• _TASK INPUT_
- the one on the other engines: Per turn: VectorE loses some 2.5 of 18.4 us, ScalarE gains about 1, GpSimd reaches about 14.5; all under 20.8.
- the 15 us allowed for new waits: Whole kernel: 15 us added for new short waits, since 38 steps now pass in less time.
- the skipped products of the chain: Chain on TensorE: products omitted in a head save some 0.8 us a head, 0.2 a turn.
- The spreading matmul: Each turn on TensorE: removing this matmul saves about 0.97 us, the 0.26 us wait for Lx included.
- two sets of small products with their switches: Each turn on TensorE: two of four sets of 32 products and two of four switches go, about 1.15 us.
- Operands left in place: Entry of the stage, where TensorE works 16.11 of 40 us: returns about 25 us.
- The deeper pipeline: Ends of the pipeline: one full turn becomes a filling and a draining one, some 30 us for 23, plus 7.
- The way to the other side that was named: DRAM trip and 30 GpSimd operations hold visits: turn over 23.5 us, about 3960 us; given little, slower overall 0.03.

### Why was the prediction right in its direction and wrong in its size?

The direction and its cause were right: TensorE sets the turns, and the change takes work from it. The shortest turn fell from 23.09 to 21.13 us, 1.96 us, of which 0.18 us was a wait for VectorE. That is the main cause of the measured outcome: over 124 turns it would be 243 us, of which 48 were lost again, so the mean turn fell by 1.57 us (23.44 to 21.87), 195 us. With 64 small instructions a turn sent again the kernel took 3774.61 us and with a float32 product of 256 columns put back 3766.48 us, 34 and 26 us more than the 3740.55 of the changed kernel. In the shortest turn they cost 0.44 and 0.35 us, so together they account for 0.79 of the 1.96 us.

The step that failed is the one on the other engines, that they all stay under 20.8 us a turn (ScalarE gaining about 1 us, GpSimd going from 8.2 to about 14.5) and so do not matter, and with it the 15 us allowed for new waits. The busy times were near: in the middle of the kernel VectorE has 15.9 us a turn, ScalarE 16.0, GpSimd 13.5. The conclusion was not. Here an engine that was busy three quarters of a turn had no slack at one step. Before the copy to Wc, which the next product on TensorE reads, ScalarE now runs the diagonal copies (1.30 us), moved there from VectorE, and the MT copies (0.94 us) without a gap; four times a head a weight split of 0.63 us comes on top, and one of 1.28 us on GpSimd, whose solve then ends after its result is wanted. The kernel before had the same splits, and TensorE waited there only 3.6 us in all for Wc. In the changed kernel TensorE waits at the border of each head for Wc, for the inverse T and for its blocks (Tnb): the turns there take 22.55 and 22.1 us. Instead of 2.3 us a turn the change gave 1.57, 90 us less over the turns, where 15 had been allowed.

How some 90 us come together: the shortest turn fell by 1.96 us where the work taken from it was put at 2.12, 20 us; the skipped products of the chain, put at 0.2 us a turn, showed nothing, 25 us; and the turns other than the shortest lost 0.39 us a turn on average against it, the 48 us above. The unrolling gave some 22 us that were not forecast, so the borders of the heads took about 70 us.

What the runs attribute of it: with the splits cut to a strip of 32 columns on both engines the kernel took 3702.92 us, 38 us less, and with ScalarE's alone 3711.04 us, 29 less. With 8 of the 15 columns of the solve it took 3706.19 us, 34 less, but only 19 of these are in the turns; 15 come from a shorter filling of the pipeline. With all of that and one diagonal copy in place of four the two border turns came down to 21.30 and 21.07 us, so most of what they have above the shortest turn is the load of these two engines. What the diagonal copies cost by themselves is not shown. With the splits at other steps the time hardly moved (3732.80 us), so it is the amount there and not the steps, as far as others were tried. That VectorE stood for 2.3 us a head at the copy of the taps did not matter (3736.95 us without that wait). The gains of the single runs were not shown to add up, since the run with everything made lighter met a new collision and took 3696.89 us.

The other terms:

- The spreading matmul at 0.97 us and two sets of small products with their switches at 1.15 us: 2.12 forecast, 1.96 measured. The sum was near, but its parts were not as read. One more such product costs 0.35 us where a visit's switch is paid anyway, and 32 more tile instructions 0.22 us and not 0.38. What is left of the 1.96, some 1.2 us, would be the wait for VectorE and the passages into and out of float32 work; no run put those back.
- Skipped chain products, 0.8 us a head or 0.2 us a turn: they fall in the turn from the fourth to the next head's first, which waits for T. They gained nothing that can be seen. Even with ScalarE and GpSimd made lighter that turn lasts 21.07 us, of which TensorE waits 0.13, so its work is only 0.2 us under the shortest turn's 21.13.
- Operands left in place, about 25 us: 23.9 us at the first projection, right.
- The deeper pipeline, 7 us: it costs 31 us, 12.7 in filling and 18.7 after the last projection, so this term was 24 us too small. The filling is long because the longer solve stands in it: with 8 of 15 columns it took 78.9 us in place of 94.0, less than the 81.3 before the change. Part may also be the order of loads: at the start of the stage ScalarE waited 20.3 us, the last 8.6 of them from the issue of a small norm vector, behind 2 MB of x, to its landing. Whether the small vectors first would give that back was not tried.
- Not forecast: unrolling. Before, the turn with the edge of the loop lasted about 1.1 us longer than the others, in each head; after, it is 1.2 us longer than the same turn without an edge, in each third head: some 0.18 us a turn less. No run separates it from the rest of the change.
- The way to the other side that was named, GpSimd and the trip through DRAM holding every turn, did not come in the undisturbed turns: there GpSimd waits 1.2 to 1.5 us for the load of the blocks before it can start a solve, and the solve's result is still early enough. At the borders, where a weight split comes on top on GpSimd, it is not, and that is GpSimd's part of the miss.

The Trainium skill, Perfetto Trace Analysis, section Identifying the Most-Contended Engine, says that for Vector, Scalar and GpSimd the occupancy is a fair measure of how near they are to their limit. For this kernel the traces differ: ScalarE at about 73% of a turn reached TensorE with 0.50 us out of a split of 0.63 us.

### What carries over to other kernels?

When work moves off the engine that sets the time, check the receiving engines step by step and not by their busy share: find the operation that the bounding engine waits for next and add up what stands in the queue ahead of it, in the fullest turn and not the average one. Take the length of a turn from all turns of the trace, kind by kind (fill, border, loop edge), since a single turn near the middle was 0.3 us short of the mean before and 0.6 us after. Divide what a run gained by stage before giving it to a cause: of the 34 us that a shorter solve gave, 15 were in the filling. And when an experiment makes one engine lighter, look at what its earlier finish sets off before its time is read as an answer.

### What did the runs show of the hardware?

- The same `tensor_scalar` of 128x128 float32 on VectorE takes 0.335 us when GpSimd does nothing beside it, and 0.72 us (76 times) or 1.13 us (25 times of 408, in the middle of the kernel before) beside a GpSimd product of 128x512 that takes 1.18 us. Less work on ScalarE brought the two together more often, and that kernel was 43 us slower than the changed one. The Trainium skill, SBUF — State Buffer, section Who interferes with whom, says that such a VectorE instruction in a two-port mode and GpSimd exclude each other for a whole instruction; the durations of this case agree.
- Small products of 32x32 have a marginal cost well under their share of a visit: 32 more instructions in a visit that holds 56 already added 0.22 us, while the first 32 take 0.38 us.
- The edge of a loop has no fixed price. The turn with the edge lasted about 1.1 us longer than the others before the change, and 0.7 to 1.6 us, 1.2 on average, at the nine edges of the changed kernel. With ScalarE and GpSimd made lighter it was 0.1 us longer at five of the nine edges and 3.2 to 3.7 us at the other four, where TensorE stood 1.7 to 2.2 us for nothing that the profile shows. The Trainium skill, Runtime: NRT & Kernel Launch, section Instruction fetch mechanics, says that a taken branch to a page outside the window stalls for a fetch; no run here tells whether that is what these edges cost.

• _WORK REQUEST_
Repeat each line above exactly as it stands.

• _EXPECTED OUTPUT_
- the one on the other engines: Per turn: VectorE loses some 2.5 of 18.4 us, ScalarE gains about 1, GpSimd reaches about 14.5; all under 20.8.
- the 15 us allowed for new waits: Whole kernel: 15 us added for new short waits, since 38 steps now pass in less time.
- the skipped products of the chain: Chain on TensorE: products omitted in a head save some 0.8 us a head, 0.2 a turn.
- The spreading matmul: Each turn on TensorE: removing this matmul saves about 0.97 us, the 0.26 us wait for Lx included.
- two sets of small products with their switches: Each turn on TensorE: two of four sets of 32 products and two of four switches go, about 1.15 us.
- Operands left in place: Entry of the stage, where TensorE works 16.11 of 40 us: returns about 25 us.
- The deeper pipeline: Ends of the pipeline: one full turn becomes a filling and a draining one, some 30 us for 23, plus 7.
- The way to the other side that was named: DRAM trip and 30 GpSimd operations hold visits: turn over 23.5 us, about 3960 us; given little, slower overall 0.03.

### Why was the prediction right in its direction and wrong in its size?

The direction and its cause were right: TensorE sets the turns, and the change takes work from it. The shortest turn fell from 23.09 to 21.13 us, 1.96 us, of which 0.18 us was a wait for VectorE. That is the main cause of the measured outcome: over 124 turns it would be 243 us, of which 48 were lost again, so the mean turn fell by 1.57 us (23.44 to 21.87), 195 us. With 64 small instructions a turn sent again the kernel took 3774.61 us and with a float32 product of 256 columns put back 3766.48 us, 34 and 26 us more than the 3740.55 of the changed kernel. In the shortest turn they cost 0.44 and 0.35 us, so together they account for 0.79 of the 1.96 us.

The step that failed is the one on the other engines, that they all stay under 20.8 us a turn (ScalarE gaining about 1 us, GpSimd going from 8.2 to about 14.5) and so do not matter, and with it the 15 us allowed for new waits. The busy times were near: in the middle of the kernel VectorE has 15.9 us a turn, ScalarE 16.0, GpSimd 13.5. The conclusion was not. Here an engine that was busy three quarters of a turn had no slack at one step. Before the copy to Wc, which the next product on TensorE reads, ScalarE now runs the diagonal copies (1.30 us), moved there from VectorE, and the MT copies (0.94 us) without a gap; four times a head a weight split of 0.63 us comes on top, and one of 1.28 us on GpSimd, whose solve then ends after its result is wanted. The kernel before had the same splits, and TensorE waited there only 3.6 us in all for Wc. In the changed kernel TensorE waits at the border of each head for Wc, for the inverse T and for its blocks (Tnb): the turns there take 22.55 and 22.1 us. Instead of 2.3 us a turn the change gave 1.57, 90 us less over the turns, where 15 had been allowed.

How some 90 us come together: the shortest turn fell by 1.96 us where the work taken from it was put at 2.12, 20 us; the skipped products of the chain, put at 0.2 us a turn, showed nothing, 25 us; and the turns other than the shortest lost 0.39 us a turn on average against it, the 48 us above. The unrolling gave some 22 us that were not forecast, so the borders of the heads took about 70 us.

What the runs attribute of it: with the splits cut to a strip of 32 columns on both engines the kernel took 3702.92 us, 38 us less, and with ScalarE's alone 3711.04 us, 29 less. With 8 of the 15 columns of the solve it took 3706.19 us, 34 less, but only 19 of these are in the turns; 15 come from a shorter filling of the pipeline. With all of that and one diagonal copy in place of four the two border turns came down to 21.30 and 21.07 us, so most of what they have above the shortest turn is the load of these two engines. What the diagonal copies cost by themselves is not shown. With the splits at other steps the time hardly moved (3732.80 us), so it is the amount there and not the steps, as far as others were tried. That VectorE stood for 2.3 us a head at the copy of the taps did not matter (3736.95 us without that wait). The gains of the single runs were not shown to add up, since the run with everything made lighter met a new collision and took 3696.89 us.

The other terms:

- The spreading matmul at 0.97 us and two sets of small products with their switches at 1.15 us: 2.12 forecast, 1.96 measured. The sum was near, but its parts were not as read. One more such product costs 0.35 us where a visit's switch is paid anyway, and 32 more tile instructions 0.22 us and not 0.38. What is left of the 1.96, some 1.2 us, would be the wait for VectorE and the passages into and out of float32 work; no run put those back.
- Skipped chain products, 0.8 us a head or 0.2 us a turn: they fall in the turn from the fourth to the next head's first, which waits for T. They gained nothing that can be seen. Even with ScalarE and GpSimd made lighter that turn lasts 21.07 us, of which TensorE waits 0.13, so its work is only 0.2 us under the shortest turn's 21.13.
- Operands left in place, about 25 us: 23.9 us at the first projection, right.
- The deeper pipeline, 7 us: it costs 31 us, 12.7 in filling and 18.7 after the last projection, so this term was 24 us too small. The filling is long because the longer solve stands in it: with 8 of 15 columns it took 78.9 us in place of 94.0, less than the 81.3 before the change. Part may also be the order of loads: at the start of the stage ScalarE waited 20.3 us, the last 8.6 of them from the issue of a small norm vector, behind 2 MB of x, to its landing. Whether the small vectors first would give that back was not tried.
- Not forecast: unrolling. Before, the turn with the edge of the loop lasted about 1.1 us longer than the others, in each head; after, it is 1.2 us longer than the same turn without an edge, in each third head: some 0.18 us a turn less. No run separates it from the rest of the change.
- The way to the other side that was named, GpSimd and the trip through DRAM holding every turn, did not come in the undisturbed turns: there GpSimd waits 1.2 to 1.5 us for the load of the blocks before it can start a solve, and the solve's result is still early enough. At the borders, where a weight split comes on top on GpSimd, it is not, and that is GpSimd's part of the miss.

The Trainium skill, Perfetto Trace Analysis, section Identifying the Most-Contended Engine, says that for Vector, Scalar and GpSimd the occupancy is a fair measure of how near they are to their limit. For this kernel the traces differ: ScalarE at about 73% of a turn reached TensorE with 0.50 us out of a split of 0.63 us.

### What carries over to other kernels?

When work moves off the engine that sets the time, check the receiving engines step by step and not by their busy share: find the operation that the bounding engine waits for next and add up what stands in the queue ahead of it, in the fullest turn and not the average one. Take the length of a turn from all turns of the trace, kind by kind (fill, border, loop edge), since a single turn near the middle was 0.3 us short of the mean before and 0.6 us after. Divide what a run gained by stage before giving it to a cause: of the 34 us that a shorter solve gave, 15 were in the filling. And when an experiment makes one engine lighter, look at what its earlier finish sets off before its time is read as an answer.

### What did the runs show of the hardware?

- The same `tensor_scalar` of 128x128 float32 on VectorE takes 0.335 us when GpSimd does nothing beside it, and 0.72 us (76 times) or 1.13 us (25 times of 408, in the middle of the kernel before) beside a GpSimd product of 128x512 that takes 1.18 us. Less work on ScalarE brought the two together more often, and that kernel was 43 us slower than the changed one. The Trainium skill, SBUF — State Buffer, section Who interferes with whom, says that such a VectorE instruction in a two-port mode and GpSimd exclude each other for a whole instruction; the durations of this case agree.
- Small products of 32x32 have a marginal cost well under their share of a visit: 32 more instructions in a visit that holds 56 already added 0.22 us, while the first 32 take 0.38 us.
- The edge of a loop has no fixed price. The turn with the edge lasted about 1.1 us longer than the others before the change, and 0.7 to 1.6 us, 1.2 on average, at the nine edges of the changed kernel. With ScalarE and GpSimd made lighter it was 0.1 us longer at five of the nine edges and 3.2 to 3.7 us at the other four, where TensorE stood 1.7 to 2.2 us for nothing that the profile shows. The Trainium skill, Runtime: NRT & Kernel Launch, section Instruction fetch mechanics, says that a taken branch to a page outside the window stalls for a fetch; no run here tells whether that is what these edges cost.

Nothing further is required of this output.